Selection of appropriate peer companies is one of the most important decisions that a compensation committee makes. If the peer group is flawed, then the competitive analysis is likely to be flawed as well, and the rest of the decisions made by the committee are suspect as a result.
By way of example, the recent Congressional hearing into severance pay practices at several high-profile financial firms uncovered some interesting information about the conversations between the compensation committee of Countrywide Financial Corporation and various consultants regarding the construction of the company’s peer group. At one point during the process, there was a suggestion to eliminate three smaller banks from the peer group (SunTrust Banks, BB&T Corporation, and Fifth Third Bancorp) and replace them with Bank of America Corporation, Merrill Lynch, and Goldman Sachs. When looked on the basis of assets, the three smaller banks were in fact modestly smaller, with assets ranging from 60% to 100% of the assets of Countrywide.
On the other hand, the three suggested replacements ranged from about 4-7 times Countrywide in asset size. In terms of market capitalization, all three of the smaller banks were very close to Countrywide in terms of market capitalization at the time, while the market capitalization of the suggested replacements ranged from 3 to 9 times Countrywide. And the pay practices were quite different as well—CEO total compensation at the three replacement companies at the time averaged more than $25 million, while CEO total compensation at the three banks that were to be excluded from the analysis averaged about $3.5 million.
It seems possible that the modified group was chosen based on the pay practices for the CEO as opposed to factors such as industry segment, size, performance, market capitalization, etc. However, peer group suggestions such as those made in this case are often justified on the basis of statements like “we need to be able to compete with these kinds of companies for the world-class talent necessary to drive our business forward.” While these statements are true in the abstract, the new approach to disclosure makes it even easier to pick a group that is biased toward high payers. Any CEO—even those that do not set out intentionally to bias the peer group—may have information about each company’s pay practices in their head as they define the appropriate group with the consultant and the compensation committee. When discussing two companies that are similar, arguing for the one with higher pay might be too tempting to avoid.

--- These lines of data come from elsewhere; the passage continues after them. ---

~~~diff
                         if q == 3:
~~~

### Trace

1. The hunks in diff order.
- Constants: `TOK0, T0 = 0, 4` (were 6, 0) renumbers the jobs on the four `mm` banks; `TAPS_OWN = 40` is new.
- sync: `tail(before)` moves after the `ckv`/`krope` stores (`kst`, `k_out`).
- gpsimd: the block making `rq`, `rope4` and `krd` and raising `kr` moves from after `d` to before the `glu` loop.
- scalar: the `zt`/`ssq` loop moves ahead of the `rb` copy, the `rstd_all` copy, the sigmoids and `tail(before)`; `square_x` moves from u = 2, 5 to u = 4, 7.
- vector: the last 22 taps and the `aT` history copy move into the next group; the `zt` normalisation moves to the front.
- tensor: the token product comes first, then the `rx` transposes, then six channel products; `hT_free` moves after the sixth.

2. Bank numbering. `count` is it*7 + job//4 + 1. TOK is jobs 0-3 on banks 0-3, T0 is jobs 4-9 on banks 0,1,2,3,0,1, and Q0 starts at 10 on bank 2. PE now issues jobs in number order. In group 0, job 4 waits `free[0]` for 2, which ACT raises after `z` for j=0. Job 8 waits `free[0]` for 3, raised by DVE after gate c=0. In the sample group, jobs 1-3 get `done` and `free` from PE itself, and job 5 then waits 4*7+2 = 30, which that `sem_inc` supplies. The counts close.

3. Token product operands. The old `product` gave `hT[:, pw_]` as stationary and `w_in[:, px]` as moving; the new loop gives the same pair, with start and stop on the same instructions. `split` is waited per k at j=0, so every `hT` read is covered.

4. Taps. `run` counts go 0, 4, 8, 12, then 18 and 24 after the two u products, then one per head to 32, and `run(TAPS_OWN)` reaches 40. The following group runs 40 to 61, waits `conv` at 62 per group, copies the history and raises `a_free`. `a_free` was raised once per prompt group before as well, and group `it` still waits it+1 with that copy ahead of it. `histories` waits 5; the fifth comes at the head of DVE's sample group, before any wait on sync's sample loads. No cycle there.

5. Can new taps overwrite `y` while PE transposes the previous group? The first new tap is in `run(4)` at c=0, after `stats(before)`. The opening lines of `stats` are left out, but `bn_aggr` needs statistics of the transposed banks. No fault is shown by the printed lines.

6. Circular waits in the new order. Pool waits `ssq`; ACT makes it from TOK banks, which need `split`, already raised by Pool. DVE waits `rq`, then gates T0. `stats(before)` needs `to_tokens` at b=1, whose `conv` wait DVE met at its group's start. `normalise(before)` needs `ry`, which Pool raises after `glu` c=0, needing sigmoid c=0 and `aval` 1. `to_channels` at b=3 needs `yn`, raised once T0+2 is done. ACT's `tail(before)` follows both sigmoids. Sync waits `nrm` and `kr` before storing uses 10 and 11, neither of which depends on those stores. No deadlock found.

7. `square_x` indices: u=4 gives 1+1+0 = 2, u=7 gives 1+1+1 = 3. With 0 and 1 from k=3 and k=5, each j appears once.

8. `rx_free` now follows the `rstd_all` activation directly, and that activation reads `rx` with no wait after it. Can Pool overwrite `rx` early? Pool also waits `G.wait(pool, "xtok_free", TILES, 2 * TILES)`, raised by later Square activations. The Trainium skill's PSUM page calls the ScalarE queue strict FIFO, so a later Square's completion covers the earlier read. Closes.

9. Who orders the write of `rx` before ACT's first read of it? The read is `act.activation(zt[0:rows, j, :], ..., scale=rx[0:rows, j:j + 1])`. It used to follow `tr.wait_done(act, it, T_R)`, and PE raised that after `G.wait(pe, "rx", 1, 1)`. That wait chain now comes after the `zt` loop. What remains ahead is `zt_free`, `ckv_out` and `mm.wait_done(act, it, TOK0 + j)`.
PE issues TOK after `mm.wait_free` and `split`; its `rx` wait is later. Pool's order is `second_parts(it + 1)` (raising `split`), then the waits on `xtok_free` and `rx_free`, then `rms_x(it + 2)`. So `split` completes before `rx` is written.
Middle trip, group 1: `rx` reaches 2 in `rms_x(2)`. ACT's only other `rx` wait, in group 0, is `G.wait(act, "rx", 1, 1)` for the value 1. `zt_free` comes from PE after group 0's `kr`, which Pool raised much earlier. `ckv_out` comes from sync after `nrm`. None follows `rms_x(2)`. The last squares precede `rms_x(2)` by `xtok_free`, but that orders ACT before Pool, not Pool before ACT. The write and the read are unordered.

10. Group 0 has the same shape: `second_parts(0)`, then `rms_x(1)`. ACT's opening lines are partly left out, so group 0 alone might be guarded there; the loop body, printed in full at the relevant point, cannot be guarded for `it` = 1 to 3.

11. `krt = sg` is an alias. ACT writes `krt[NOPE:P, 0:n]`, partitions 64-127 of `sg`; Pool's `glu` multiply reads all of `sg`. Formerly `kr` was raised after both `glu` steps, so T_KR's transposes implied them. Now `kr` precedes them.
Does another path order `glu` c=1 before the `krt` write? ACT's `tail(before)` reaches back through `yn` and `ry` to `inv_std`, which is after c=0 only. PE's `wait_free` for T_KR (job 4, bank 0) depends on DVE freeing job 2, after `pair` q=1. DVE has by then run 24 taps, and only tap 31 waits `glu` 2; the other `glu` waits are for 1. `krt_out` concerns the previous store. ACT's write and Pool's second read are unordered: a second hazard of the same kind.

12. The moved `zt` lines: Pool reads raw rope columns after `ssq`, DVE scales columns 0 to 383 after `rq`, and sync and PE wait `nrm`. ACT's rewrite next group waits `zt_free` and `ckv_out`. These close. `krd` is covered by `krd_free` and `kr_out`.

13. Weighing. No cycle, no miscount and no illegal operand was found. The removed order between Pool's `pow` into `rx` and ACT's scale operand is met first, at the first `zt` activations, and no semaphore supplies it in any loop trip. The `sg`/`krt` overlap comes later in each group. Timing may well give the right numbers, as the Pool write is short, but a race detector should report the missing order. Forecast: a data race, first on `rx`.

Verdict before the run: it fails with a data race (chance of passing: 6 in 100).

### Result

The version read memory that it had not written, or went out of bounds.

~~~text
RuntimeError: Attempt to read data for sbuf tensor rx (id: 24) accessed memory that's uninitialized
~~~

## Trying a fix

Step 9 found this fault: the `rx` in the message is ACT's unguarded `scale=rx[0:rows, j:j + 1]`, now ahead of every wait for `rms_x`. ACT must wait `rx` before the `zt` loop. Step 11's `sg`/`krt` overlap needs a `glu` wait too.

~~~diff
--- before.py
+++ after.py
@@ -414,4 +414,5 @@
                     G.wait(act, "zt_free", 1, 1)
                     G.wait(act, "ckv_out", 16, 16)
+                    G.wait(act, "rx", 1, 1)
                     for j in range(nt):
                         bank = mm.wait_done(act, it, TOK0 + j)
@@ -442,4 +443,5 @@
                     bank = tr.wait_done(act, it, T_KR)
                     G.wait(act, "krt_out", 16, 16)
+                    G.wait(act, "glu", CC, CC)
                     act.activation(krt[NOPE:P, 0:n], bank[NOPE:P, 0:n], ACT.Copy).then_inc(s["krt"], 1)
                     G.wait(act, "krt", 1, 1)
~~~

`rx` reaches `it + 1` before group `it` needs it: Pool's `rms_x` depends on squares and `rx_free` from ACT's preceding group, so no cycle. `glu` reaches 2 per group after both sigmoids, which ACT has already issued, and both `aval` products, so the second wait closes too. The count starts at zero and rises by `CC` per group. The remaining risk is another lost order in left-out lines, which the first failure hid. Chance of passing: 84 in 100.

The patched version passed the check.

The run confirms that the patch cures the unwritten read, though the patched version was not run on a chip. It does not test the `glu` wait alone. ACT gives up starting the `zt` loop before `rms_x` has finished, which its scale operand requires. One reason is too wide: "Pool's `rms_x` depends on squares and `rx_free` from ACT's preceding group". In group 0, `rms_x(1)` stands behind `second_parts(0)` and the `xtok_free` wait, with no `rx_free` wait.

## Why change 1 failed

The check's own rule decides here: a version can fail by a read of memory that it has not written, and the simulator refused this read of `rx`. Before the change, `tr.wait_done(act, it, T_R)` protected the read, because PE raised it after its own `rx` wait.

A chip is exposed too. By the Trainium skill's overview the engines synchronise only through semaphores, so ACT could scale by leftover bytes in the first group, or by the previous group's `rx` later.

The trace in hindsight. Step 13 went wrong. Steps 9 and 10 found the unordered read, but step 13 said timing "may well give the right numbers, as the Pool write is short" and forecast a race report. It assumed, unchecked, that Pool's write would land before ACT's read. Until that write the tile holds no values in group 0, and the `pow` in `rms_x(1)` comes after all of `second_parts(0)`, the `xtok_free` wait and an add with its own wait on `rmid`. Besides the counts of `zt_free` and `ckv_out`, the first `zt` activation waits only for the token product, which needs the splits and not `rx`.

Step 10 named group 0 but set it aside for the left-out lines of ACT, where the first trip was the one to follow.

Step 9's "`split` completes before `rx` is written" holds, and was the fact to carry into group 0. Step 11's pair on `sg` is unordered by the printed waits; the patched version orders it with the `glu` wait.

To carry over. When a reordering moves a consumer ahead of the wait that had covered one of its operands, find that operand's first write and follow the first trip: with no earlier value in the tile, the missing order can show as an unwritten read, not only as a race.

Broc recently asked me whether I thought companies are making any changes to their annual incentive plans in light of today’s adverse economic circumstances. Indeed, there are plenty of recent stories about companies doing just that. And according to news reports, these adjustments really frustrate shareholders.

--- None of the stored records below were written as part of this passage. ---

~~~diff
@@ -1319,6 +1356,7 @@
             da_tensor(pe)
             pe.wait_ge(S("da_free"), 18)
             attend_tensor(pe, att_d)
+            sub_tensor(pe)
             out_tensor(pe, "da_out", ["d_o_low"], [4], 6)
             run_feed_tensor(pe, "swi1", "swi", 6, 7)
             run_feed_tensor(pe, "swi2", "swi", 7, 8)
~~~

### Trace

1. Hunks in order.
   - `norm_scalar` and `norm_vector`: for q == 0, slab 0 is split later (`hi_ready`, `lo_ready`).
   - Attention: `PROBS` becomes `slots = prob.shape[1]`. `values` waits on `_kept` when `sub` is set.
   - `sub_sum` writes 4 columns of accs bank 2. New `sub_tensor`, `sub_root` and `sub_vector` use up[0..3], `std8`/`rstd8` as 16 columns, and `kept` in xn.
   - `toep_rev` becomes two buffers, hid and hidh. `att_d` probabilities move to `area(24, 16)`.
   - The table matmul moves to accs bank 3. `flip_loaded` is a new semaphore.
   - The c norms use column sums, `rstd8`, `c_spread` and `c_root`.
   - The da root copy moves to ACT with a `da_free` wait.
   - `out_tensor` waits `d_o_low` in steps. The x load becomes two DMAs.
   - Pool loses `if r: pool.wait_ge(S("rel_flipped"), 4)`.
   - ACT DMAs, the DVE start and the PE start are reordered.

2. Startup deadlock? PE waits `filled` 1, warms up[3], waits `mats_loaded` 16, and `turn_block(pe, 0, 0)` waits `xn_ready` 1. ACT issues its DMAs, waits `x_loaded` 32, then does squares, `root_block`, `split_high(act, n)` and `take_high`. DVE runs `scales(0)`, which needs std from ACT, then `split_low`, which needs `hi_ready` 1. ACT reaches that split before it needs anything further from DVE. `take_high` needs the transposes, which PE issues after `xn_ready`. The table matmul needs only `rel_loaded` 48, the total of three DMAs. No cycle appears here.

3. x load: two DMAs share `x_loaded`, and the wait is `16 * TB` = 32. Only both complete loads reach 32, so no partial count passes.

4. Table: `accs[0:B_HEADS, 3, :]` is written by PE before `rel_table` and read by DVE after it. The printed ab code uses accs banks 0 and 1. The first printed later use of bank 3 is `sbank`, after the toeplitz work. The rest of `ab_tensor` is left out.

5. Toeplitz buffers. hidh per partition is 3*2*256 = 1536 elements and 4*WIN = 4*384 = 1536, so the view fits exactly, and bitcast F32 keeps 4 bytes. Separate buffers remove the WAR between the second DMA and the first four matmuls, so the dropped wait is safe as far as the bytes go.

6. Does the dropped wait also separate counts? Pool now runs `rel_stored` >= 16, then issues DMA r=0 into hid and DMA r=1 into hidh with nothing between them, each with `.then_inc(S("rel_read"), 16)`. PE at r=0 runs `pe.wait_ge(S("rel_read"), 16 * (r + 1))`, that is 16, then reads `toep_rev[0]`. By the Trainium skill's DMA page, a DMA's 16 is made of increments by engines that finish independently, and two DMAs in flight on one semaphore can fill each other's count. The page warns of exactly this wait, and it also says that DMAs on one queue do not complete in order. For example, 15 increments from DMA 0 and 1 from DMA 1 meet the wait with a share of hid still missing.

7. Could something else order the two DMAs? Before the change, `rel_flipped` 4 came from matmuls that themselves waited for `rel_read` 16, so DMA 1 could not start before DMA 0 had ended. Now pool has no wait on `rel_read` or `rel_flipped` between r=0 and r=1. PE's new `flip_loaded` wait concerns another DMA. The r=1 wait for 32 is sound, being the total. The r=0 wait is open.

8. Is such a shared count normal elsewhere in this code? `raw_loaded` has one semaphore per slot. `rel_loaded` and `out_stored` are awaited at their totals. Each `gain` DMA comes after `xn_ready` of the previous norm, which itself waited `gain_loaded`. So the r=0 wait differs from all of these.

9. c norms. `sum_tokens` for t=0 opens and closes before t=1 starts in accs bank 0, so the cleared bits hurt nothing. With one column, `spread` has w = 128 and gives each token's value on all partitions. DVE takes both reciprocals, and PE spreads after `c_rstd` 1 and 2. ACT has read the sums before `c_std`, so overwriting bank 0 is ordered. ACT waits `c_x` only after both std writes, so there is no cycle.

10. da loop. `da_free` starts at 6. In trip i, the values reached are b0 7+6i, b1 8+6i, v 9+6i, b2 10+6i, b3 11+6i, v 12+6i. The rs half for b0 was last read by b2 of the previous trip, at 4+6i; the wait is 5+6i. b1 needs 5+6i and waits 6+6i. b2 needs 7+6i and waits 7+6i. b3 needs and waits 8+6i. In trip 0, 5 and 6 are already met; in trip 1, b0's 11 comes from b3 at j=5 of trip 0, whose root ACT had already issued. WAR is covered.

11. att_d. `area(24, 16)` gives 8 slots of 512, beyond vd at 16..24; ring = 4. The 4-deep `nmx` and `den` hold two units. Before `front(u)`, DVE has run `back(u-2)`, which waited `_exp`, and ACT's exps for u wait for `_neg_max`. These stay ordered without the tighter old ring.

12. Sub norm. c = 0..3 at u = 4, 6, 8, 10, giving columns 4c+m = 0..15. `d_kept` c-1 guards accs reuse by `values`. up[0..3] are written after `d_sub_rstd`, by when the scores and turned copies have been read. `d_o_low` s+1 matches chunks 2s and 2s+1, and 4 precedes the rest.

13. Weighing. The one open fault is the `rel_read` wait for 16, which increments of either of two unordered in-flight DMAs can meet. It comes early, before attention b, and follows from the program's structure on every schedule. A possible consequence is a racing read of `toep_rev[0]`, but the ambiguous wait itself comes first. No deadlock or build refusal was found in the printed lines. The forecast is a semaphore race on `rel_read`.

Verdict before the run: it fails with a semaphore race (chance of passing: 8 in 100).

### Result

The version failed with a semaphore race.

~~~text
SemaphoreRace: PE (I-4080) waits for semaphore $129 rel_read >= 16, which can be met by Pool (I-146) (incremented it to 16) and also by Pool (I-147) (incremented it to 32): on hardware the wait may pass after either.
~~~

Adjustments or plan changes regularly happen on the downside, and rarely, if ever, on the upside. When things are going well, CEO’s and other executives earn a lot of money. Some deserved – and some because of their good luck (think housing boom). When the company’s fortunes turn south, and shareholders take the hit, executive pay often stays close to their high levels.
You hear the executives say, “our most talented people will leave” or “they will not be motivated” or “we need to keep them focused, or else things will be even worse.” While this may be true in limited situations, that is why there are retirement programs, TVRS awards, base salary and other arrangements to provide some level of pay certainty and help to ensure retention.
I remember a client with an uncapped bonus having a windfall year, and the CEO voluntarily agreeing to reduce the bonuses from 400% of target to 225%. He said he wanted to save it for a rainy day when the company was not performing so well against its goals. This is rare, and requires having leadership trump immediate gratification and greed.
Undoubtably, some will also argue that given the short tenure of CEOs and other senior level executives, they have to try and grab every buck they can since they only have 3-5 years to make it. Life can be tough!